April 6, 2020 14:54

Keeping the lights on when a crisis strikes

‘Never normal’ is going to be the new normal, and companies need new levels of preparation henceforth

The best laid plans of men and mice

Gang aft a gley (often go awry)

And leave us nought but grief and pain…

Scottish poet Robert Burns, 1786

Most companies have business continuity plans (BCPs) to ensure that operations carry on even during emergency situations. Typically BCPs are for three months and, even during natural calamities or severe economic recessions, a lot of companies manage to pay salaries and keep the lights on. But Covid19 has thrown even the well laid BCPs out of kilter.

Caught on wrong foot

A survey in the US last month by payment automation solutions provider AvidXchange of 500 different businesses showed that just over 60 per cent of them had businesses continuity plans, of which only 37 per cent had the necessary technology to enable employees to carry out mission-critical processes such as taking care of customers, or paying staff.

And while many companies do have a documented set of procedures, and identify key personnel who would carry out these steps, these can often fail if not regularly updated when those people leave.

We have just seen how, in the context of Covid-19, companies in India were caught on the wrong foot and scrambled helter-skelter to put technologies in place to enable staff to work from home, and keep them safe or find alternative supply chains as existing ones were disrupted. For those in essential service businesses — healthcare and pharma companies, retail and e-commerce companies supplying groceries, logistics players, banks, and financial services companies — keeping employees working in the field safe has been another contingency to plan and manage. Who would have anticipated the shortage of protective gear?

Agile and on the cloud

On the positive side, in week two of the lockdown, many companies impressed with their remarkable agility and adaptability to keep operations going smoothly. It’s early days yet but I would hazard a guess that if an analysis were done of the companies that got their acts together quickly, they would be the ones that had digitally transformed as well as those with decentralised leadership. Software company Zoho, for instance, in just three days had all its 8,000 employees across 20 countries make the transition to working from home. It could do so quickly as its entire application suite was on the cloud. Zoho’s BCP team relayed information and delegated responsibilities. How it did it is, here .

Good communicators

For continuity management, communication is crucial. Several CEOs did virtual townhalls, kept their lines open, took on tough questions. A crisis is a time for over-communication, and to allay fears. And if hard times are inevitable, it is important to be upfront and transparent about it, as Marriott’s President and CEO Arne Sorenson was in his moving address to all the associates of the group.

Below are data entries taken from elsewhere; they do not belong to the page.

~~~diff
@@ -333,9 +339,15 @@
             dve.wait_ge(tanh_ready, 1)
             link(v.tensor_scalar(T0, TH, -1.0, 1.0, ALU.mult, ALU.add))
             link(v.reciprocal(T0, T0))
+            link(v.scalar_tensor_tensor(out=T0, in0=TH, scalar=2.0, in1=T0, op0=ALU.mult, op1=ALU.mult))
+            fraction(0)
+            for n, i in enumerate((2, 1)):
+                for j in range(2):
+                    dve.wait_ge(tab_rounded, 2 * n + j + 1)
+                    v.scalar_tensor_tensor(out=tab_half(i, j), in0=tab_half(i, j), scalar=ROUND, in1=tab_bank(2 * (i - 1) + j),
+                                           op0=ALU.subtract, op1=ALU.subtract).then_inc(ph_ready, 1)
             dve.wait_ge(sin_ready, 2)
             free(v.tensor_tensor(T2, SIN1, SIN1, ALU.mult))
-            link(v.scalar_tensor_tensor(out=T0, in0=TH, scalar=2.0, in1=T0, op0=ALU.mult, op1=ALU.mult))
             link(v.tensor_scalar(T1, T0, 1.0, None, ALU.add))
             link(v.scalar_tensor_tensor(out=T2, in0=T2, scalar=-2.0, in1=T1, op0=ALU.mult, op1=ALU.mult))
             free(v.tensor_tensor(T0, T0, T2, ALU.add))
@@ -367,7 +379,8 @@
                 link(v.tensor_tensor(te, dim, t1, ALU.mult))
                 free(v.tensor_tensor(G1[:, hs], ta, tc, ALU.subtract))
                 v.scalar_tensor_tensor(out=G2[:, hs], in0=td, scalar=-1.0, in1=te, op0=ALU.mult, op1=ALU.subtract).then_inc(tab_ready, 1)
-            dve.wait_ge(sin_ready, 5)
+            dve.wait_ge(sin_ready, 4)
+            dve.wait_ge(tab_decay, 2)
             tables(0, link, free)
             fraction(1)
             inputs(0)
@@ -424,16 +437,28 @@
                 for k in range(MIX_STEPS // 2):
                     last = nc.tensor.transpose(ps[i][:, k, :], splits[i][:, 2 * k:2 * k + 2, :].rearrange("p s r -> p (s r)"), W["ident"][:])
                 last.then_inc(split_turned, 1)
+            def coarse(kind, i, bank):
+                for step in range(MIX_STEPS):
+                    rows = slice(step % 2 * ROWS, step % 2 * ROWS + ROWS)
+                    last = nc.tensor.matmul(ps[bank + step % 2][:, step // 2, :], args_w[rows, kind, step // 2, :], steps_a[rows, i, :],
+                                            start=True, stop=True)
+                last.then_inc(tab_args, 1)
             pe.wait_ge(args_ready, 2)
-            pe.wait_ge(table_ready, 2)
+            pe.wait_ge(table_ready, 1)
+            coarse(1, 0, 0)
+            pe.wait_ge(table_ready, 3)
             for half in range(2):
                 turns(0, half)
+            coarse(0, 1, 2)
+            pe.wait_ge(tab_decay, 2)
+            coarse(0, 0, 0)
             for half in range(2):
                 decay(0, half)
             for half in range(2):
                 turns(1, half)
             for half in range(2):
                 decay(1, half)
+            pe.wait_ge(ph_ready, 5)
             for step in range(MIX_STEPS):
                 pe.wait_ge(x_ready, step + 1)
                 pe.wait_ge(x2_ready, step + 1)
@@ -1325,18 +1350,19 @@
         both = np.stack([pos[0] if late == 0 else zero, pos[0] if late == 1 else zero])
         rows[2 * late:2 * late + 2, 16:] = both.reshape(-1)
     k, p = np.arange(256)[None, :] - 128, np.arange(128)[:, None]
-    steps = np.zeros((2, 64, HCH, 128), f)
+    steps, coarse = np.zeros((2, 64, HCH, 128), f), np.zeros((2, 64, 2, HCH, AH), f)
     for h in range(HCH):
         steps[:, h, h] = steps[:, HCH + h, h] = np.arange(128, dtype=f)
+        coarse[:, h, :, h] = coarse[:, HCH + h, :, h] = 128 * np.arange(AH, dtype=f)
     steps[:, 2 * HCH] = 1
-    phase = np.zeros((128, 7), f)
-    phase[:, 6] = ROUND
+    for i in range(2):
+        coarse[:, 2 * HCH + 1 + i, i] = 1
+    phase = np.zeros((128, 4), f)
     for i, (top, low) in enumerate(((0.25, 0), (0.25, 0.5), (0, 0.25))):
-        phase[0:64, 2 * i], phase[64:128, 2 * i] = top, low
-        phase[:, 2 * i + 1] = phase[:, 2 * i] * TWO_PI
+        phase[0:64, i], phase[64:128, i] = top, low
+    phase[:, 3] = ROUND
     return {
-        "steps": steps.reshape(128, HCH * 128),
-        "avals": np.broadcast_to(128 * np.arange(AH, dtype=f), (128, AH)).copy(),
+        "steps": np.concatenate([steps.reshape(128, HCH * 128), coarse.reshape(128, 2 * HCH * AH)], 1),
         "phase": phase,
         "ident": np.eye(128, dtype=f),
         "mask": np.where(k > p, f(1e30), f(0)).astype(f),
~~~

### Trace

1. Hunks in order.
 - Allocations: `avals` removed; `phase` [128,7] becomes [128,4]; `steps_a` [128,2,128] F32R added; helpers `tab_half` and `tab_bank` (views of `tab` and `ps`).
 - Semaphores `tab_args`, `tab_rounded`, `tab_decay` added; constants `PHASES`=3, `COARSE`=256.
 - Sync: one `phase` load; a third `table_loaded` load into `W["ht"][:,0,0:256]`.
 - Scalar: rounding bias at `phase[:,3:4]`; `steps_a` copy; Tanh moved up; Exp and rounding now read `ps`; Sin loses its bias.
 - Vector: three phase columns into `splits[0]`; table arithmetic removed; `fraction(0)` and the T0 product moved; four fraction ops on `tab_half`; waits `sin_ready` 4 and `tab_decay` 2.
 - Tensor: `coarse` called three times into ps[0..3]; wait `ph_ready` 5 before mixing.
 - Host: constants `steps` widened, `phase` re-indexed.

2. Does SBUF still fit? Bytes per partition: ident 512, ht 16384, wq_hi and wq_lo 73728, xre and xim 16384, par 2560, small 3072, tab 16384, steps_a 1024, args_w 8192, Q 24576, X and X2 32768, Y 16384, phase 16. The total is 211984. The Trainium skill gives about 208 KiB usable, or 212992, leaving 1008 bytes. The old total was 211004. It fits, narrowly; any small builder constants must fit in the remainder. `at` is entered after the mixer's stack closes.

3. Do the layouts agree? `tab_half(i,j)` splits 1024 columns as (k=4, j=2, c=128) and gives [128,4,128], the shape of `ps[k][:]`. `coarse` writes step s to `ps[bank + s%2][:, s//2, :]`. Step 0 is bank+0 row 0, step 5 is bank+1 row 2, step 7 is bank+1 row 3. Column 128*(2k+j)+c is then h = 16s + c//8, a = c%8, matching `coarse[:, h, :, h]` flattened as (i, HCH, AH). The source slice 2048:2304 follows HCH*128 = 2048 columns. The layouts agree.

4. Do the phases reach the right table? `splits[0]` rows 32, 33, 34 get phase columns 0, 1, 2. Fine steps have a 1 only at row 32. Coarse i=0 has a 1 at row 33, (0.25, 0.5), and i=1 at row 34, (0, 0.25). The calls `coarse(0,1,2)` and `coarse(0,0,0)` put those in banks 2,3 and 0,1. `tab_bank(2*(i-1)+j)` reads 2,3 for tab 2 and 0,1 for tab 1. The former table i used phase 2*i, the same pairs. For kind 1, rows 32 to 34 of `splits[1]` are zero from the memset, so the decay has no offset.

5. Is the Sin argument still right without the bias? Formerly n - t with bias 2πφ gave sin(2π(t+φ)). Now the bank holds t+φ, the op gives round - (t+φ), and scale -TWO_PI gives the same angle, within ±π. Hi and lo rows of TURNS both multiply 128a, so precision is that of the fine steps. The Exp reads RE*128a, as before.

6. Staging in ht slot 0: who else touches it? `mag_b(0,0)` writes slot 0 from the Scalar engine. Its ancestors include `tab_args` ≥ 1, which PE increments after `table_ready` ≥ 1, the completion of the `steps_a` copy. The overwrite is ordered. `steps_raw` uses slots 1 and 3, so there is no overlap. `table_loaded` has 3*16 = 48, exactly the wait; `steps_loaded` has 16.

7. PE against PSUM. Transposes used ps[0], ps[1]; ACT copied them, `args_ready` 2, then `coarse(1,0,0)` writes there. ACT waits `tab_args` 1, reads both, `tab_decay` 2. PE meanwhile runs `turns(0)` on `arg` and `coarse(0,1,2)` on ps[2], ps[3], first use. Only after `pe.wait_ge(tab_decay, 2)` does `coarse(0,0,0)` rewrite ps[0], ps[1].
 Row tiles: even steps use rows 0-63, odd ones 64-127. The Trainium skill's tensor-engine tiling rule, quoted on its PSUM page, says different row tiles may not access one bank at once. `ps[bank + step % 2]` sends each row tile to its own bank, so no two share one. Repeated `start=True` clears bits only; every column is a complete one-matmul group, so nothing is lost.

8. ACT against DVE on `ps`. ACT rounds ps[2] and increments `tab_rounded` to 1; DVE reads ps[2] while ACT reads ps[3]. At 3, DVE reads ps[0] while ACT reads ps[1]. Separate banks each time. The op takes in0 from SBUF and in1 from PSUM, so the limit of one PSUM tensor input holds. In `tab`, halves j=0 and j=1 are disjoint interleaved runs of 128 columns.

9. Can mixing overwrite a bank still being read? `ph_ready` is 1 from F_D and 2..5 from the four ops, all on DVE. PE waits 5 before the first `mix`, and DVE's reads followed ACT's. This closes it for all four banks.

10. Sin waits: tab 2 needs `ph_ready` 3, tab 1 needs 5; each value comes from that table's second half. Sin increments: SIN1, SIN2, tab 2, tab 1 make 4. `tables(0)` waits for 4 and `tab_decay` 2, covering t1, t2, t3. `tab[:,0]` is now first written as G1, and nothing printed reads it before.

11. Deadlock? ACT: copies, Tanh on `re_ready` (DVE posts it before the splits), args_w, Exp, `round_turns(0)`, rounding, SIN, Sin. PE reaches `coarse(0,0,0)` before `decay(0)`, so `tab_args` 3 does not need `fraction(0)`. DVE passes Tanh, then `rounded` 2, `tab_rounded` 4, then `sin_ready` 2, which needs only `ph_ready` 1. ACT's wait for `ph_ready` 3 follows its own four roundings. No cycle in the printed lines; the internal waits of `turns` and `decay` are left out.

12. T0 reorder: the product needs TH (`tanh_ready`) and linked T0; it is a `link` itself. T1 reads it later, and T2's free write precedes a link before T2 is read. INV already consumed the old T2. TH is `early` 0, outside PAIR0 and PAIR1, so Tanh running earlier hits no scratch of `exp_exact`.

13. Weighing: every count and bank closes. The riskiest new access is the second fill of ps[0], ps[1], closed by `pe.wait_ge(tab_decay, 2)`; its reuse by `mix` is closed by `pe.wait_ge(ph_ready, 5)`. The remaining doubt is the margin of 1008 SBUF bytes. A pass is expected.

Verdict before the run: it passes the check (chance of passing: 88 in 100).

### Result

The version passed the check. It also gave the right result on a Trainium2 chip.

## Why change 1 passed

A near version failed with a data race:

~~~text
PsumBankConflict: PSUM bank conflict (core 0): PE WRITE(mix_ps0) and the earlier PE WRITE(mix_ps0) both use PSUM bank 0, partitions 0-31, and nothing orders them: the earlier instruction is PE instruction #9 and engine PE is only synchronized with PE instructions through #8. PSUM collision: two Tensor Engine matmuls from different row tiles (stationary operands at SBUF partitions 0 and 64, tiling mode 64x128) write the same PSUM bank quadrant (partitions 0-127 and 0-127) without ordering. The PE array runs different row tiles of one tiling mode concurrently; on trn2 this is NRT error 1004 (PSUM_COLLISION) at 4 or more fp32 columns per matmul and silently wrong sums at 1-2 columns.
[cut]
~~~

The grim reality of the current crisis is that businesses big and small are going to have to take tough decisions about their workforce. A survey by the Society for Human Resources Management (SHRM) in the US, released in the first week of April, found that one in five small businesses cannot afford to pay employees for more than a week under quarantine. The SHRM research showed that while 80 per cent of these companies did come up with business continuity plans in early March, a quarter of American workers said they had not heard from their managements on how they were handling the Covid-19 crisis.

Behaviour shifts

Covid-19 is going to cause huge behaviour shifts in society. Already #CatalysedByCovid has become a trending hashtag, with forecasts that people will henceforth start becoming more responsive to digital tools, start consuming healthier, become very conscious of hygiene and equip homes for every possible emergency. There are forecasts that people might start saving more as jobs become insecure, and postpone, or altogether discard, frivolous buys. Fear is going to be an emotion driving the consumer henceforth.

All these new behaviours have implications for businesses. Whole business models will change as consumer behaviours change. Till now businesses and leaders were thinking in terms of a VUCA (volatile, unpredictable, complex and ambiguous) world. But now, as somebody said, ‘never normal’ is going to be the new normal. And that’s what the continuity plans have to focus on.